Why I’m excited to join RStudio, told through a blogdown metadata project

tutorial
I am now a Sr. Product Marketing Manager at RStudio!
Published

13 September 2021

Olive trees against a blue background  and a bright sun

Vincent van Gogh, The Olive Trees (1889)

I am excited to announce that I’ve joined the RStudio Marketing team! I will be creating content on the RStudio Blog that will announce news and share stories from the company, users, and partners. I just started this week and, ready to jump in, I decided that I’d like to deep dive into previous blog posts.

The RStudio blog is written using blogdown and each blog entry contains metadata in the YAML header. Since there are hundreds of blog entries, I decided to use R to quickly pull all this information into an analyzable data frame. While figuring out how to do this, I was reminded of why I am so excited to join RStudio in the first place (and if you want to jump straight into the code, click here!)

The awesomeness that is the R community

As I started the task of pulling the YAML information, I remembered a blogpost from Garrick Aden-Buie called Find, count and list tags in all blogdown posts (thanks, Garrick!). The post taught me about blogdown:::scan_yaml() which was exactly what I needed to get the information from all the YAML headers in the files.

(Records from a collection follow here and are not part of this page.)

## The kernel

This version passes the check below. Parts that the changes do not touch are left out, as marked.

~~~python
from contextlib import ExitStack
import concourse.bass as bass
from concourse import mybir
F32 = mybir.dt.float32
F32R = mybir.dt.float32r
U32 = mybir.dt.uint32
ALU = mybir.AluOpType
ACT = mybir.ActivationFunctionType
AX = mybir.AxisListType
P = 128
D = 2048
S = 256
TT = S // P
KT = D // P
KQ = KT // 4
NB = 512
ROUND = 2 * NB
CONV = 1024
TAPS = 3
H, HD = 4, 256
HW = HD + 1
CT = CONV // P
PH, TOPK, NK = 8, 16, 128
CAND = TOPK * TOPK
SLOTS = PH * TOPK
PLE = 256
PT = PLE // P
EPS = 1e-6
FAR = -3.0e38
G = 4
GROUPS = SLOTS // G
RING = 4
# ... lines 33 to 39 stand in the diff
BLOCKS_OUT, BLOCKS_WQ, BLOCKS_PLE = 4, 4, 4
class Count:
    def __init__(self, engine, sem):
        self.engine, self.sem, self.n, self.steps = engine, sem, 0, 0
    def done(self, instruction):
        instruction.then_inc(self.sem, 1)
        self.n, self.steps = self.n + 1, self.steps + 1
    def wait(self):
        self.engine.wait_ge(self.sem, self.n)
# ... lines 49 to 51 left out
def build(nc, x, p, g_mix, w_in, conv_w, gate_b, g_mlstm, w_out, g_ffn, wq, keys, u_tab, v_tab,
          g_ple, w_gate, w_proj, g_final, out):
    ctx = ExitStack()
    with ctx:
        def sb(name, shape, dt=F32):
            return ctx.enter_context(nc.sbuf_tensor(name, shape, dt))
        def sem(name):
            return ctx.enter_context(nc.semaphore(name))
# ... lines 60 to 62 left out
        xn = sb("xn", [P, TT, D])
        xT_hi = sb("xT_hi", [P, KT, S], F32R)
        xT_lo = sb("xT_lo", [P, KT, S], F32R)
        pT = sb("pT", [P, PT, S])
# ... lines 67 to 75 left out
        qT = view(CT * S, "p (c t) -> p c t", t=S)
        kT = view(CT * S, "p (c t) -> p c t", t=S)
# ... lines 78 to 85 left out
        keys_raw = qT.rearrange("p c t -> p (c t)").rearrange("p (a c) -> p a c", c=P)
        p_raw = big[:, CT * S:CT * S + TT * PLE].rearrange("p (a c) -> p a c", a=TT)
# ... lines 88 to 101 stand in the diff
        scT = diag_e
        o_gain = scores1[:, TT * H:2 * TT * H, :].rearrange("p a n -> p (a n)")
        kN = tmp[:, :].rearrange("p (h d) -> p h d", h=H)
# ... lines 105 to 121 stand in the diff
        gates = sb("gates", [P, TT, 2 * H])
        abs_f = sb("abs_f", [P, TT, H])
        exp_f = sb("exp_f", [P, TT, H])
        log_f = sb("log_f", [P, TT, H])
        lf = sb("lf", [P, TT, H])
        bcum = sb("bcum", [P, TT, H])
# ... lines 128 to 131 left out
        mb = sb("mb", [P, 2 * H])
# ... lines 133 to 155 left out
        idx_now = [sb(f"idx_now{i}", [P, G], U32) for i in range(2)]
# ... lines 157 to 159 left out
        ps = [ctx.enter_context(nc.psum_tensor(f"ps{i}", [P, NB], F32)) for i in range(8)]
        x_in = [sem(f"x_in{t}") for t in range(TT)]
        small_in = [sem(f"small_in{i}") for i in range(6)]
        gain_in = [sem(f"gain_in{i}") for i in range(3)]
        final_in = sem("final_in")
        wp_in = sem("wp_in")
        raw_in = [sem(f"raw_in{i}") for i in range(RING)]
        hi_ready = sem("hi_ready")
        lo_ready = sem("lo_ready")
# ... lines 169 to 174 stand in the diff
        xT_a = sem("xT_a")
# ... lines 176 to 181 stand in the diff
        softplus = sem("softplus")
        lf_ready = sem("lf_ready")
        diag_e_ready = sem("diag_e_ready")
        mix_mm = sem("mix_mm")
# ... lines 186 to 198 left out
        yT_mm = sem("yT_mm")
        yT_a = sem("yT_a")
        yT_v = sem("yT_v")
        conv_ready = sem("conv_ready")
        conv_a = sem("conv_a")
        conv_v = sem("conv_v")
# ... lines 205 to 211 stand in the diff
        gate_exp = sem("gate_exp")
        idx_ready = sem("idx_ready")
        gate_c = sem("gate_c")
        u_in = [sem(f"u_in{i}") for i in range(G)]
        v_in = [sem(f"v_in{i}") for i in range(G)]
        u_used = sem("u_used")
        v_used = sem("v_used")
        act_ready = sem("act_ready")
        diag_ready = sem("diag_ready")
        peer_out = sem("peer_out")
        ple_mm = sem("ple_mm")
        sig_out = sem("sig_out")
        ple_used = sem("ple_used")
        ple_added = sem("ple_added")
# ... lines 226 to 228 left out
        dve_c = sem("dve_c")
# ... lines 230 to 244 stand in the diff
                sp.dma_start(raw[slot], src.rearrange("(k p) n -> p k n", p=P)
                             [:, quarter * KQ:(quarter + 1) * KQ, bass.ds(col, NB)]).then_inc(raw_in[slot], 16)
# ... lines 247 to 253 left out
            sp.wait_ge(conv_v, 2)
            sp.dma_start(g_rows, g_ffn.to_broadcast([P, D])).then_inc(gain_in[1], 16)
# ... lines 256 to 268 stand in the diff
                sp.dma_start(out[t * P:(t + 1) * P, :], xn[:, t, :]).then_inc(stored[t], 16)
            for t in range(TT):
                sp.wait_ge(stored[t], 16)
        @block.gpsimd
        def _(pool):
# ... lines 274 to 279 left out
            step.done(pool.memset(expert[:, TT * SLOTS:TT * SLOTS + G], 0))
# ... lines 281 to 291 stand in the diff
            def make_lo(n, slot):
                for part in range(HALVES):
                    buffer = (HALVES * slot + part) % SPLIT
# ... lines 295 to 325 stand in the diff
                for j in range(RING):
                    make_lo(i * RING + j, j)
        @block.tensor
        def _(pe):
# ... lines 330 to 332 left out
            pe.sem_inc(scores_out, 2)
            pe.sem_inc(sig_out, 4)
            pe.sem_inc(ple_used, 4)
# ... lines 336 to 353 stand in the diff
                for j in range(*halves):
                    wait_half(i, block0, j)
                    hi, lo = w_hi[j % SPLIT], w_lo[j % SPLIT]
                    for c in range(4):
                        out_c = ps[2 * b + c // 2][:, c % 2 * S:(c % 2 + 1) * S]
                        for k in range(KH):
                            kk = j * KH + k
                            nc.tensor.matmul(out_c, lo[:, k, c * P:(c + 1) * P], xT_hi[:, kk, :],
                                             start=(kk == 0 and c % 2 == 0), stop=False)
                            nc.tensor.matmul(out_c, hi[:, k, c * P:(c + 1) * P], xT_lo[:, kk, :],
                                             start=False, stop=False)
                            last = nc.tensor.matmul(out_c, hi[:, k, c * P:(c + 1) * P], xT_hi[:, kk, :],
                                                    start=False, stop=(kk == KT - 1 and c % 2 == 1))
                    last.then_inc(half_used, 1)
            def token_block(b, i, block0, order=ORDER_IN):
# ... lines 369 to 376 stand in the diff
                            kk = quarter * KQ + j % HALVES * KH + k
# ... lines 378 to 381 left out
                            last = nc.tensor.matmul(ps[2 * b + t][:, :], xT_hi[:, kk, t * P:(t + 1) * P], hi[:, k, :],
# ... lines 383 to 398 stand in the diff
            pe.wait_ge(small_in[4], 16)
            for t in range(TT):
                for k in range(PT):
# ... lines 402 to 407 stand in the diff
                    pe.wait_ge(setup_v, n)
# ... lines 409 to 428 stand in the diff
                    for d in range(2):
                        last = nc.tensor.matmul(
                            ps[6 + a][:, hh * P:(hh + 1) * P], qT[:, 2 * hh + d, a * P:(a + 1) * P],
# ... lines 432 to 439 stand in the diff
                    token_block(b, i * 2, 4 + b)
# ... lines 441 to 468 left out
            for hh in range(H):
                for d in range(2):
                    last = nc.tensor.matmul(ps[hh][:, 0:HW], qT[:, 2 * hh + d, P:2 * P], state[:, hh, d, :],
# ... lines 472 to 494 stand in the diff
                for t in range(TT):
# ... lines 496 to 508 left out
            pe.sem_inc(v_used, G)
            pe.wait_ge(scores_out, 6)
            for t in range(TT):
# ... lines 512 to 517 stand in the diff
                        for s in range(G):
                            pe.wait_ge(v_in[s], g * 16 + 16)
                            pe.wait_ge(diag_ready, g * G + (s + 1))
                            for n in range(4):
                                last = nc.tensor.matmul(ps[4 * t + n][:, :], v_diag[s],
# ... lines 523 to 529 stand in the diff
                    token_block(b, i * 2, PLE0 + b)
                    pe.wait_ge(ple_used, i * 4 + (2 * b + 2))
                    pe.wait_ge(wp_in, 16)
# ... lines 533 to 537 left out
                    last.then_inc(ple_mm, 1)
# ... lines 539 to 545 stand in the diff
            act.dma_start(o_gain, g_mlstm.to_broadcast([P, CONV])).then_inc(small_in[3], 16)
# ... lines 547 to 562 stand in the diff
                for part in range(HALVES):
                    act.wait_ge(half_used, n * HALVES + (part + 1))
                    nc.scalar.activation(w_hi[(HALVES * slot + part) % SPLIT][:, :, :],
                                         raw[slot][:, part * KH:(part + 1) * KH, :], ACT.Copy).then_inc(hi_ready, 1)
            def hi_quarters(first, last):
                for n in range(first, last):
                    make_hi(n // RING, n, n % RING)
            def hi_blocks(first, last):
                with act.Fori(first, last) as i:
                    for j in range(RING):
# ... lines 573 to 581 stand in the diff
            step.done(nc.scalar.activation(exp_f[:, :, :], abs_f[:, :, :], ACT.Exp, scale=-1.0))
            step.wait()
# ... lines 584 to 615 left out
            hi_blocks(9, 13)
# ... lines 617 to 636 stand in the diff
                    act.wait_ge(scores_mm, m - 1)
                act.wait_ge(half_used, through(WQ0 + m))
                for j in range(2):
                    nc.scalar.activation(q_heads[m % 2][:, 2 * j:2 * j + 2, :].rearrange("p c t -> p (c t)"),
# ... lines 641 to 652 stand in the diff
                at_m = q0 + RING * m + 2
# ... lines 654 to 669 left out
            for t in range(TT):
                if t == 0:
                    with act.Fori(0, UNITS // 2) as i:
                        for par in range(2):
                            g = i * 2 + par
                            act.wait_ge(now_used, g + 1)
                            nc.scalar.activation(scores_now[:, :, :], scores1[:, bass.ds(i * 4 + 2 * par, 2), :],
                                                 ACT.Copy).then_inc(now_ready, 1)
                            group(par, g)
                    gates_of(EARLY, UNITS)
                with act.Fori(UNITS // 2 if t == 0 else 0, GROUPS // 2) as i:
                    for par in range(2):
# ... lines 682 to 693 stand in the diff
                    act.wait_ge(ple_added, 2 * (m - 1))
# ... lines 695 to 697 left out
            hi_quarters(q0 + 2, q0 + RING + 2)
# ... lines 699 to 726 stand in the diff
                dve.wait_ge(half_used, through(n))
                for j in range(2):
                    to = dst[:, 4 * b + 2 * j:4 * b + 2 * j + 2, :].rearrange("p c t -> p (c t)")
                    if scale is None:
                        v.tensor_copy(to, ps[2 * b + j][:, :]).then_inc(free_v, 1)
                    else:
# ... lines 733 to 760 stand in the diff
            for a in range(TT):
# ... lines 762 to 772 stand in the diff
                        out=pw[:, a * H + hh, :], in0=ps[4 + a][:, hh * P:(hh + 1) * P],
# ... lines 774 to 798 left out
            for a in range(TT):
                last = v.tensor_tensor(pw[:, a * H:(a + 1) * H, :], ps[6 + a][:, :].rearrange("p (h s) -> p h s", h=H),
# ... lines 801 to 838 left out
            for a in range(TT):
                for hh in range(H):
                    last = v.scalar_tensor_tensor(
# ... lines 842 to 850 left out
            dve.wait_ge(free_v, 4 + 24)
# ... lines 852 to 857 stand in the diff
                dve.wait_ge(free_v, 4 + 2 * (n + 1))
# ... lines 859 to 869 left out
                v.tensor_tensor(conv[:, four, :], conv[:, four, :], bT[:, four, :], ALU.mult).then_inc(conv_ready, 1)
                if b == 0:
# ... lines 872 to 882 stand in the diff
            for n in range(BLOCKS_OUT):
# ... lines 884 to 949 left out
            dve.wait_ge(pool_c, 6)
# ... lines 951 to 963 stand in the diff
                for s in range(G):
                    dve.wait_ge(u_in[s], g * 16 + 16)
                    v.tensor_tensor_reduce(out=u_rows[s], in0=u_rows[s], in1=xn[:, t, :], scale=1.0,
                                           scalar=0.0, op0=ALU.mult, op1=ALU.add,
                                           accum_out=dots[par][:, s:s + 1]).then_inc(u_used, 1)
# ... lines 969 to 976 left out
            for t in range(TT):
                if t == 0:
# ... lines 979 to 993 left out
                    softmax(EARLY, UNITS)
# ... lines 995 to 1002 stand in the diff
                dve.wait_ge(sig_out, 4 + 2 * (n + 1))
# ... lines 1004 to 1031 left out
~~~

The members of the R Community, including others at RStudio, are incredibly collaborative and helpful, and I hope to be able to contribute to others’ learning as well.

RStudio tools rock

I remember when my older brother introduced me to the tidyverse in graduate school after I had been struggling to understand how to program in R. I was amazed by its usability and functionality and it enabled me to learn more, learn quicker, and learn better. I’ve been fortunate enough to use RStudio tools for my work, like Shiny and shinyapps.io, and each time appreciated the thoughtful and deep work that RStudio does with its services and products.

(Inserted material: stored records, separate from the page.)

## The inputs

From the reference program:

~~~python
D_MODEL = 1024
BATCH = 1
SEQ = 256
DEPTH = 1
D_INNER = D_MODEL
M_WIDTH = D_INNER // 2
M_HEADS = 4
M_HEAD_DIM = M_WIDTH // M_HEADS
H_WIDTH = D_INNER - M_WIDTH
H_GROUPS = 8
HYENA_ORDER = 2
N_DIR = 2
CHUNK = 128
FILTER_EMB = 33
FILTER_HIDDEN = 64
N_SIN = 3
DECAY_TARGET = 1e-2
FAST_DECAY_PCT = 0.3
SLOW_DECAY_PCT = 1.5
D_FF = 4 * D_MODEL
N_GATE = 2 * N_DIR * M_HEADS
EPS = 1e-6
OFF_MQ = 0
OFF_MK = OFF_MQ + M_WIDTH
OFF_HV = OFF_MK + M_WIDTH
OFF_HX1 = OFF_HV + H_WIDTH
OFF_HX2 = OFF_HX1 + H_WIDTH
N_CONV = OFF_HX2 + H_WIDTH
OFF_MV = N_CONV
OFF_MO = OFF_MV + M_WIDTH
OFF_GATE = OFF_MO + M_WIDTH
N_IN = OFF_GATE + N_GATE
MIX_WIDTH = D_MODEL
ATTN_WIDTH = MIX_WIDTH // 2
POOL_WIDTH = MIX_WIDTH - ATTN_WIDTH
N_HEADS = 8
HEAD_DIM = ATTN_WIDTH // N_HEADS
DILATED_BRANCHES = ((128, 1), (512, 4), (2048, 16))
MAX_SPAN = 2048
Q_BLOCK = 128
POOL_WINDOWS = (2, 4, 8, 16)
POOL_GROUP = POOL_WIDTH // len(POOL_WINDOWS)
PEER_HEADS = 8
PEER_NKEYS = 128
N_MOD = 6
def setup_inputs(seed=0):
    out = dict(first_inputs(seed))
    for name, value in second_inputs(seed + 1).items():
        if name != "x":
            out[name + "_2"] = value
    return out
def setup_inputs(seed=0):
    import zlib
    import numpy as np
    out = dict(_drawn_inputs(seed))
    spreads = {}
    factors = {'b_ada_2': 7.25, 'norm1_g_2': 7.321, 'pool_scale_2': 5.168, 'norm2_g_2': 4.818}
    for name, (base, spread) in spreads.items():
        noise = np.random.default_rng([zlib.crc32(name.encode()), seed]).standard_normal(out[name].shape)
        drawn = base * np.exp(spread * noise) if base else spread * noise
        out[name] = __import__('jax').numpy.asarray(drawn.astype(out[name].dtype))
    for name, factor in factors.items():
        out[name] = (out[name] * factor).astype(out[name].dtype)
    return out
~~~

How great is it that the blogdown team anticipated the need to look at a blog’s metadata and already created a function that scans the YAML?! And that we can create a blog using R? And doing so is excellently documented?

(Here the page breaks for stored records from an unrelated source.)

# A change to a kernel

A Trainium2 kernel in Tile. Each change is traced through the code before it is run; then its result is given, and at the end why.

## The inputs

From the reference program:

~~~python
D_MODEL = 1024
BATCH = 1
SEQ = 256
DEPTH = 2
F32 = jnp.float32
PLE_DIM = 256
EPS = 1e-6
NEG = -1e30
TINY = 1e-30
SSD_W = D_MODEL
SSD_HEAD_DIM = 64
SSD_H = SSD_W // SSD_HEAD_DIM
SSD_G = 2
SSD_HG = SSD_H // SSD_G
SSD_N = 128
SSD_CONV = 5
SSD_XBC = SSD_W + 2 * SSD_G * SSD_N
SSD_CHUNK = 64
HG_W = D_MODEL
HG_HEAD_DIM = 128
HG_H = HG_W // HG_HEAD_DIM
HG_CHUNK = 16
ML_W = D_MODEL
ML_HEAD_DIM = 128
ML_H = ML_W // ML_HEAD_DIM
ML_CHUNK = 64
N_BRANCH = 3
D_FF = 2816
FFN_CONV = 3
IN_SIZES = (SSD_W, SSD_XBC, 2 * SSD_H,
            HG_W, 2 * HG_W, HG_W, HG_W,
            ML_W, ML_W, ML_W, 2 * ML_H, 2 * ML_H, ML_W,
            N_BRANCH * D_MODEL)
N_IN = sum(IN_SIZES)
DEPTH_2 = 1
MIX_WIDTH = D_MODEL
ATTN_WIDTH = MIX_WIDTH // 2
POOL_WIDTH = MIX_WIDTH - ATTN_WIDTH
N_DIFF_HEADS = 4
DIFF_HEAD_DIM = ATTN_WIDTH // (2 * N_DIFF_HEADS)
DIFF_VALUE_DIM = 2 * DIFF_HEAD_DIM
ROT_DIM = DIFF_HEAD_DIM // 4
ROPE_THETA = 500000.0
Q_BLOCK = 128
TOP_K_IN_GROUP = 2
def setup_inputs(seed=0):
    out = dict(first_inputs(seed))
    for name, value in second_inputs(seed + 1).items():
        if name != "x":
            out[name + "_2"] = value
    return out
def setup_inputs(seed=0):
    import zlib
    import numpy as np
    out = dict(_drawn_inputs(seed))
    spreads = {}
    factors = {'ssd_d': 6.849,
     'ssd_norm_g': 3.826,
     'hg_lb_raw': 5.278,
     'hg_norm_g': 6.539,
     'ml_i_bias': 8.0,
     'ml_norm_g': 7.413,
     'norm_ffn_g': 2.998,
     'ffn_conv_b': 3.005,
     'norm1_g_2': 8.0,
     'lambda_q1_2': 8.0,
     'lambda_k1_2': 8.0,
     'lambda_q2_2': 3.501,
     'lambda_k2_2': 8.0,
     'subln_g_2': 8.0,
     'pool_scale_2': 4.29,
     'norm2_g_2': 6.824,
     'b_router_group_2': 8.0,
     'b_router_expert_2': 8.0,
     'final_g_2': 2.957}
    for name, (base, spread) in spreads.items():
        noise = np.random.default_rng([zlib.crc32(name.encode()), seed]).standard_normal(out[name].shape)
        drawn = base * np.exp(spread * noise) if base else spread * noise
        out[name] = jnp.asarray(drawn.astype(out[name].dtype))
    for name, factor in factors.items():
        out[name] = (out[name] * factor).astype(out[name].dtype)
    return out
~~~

In addition, below you will see many different tidyverse packages (dplyr, here, tibble, tidyr) being used as well. The seamless integration of R packages, tools, and services makes projects like this one possible and easy.

So much to write about

If you check out the tags from the RStudio blog, you will see so many topics. APIs! BI tools! Package development! Interoperability! RStudio is working on so many things, open source and enterprise, and it is thrilling to be part of an organization that advocates for code-first development, thrives in a diverse and supportive community, and thinks creatively about what challenges to tackle next.

A new chapter in my RStudio journey

I am proud to join an organization that I’ve long admired and hope that my contributions in this realm of RStudio’s business will promote the uptake of amazing RStudio products, and the crucial work RStudio does in free open-source software, data science education, and other spaces as a Public Benefit Corporation. I look forward to working alongside my colleagues at RStudio to achieve the company’s vision.

And with that… I give you, the code!

The code

Pulling YAML metadata for each blog post

I intended to create a data frame from a blogdown where every row represents a blog entry, and where we will have columns for (1) its title, (2), its author(s), (3) associated tags, and (4) associated categories. If you are using this code on your blogdown, you can change them to whichever YAML fields you would like.

# Load libraries
library(tidyverse)

# Find the folder with the blog posts
blogdown_content_path <- here::here("content", "post")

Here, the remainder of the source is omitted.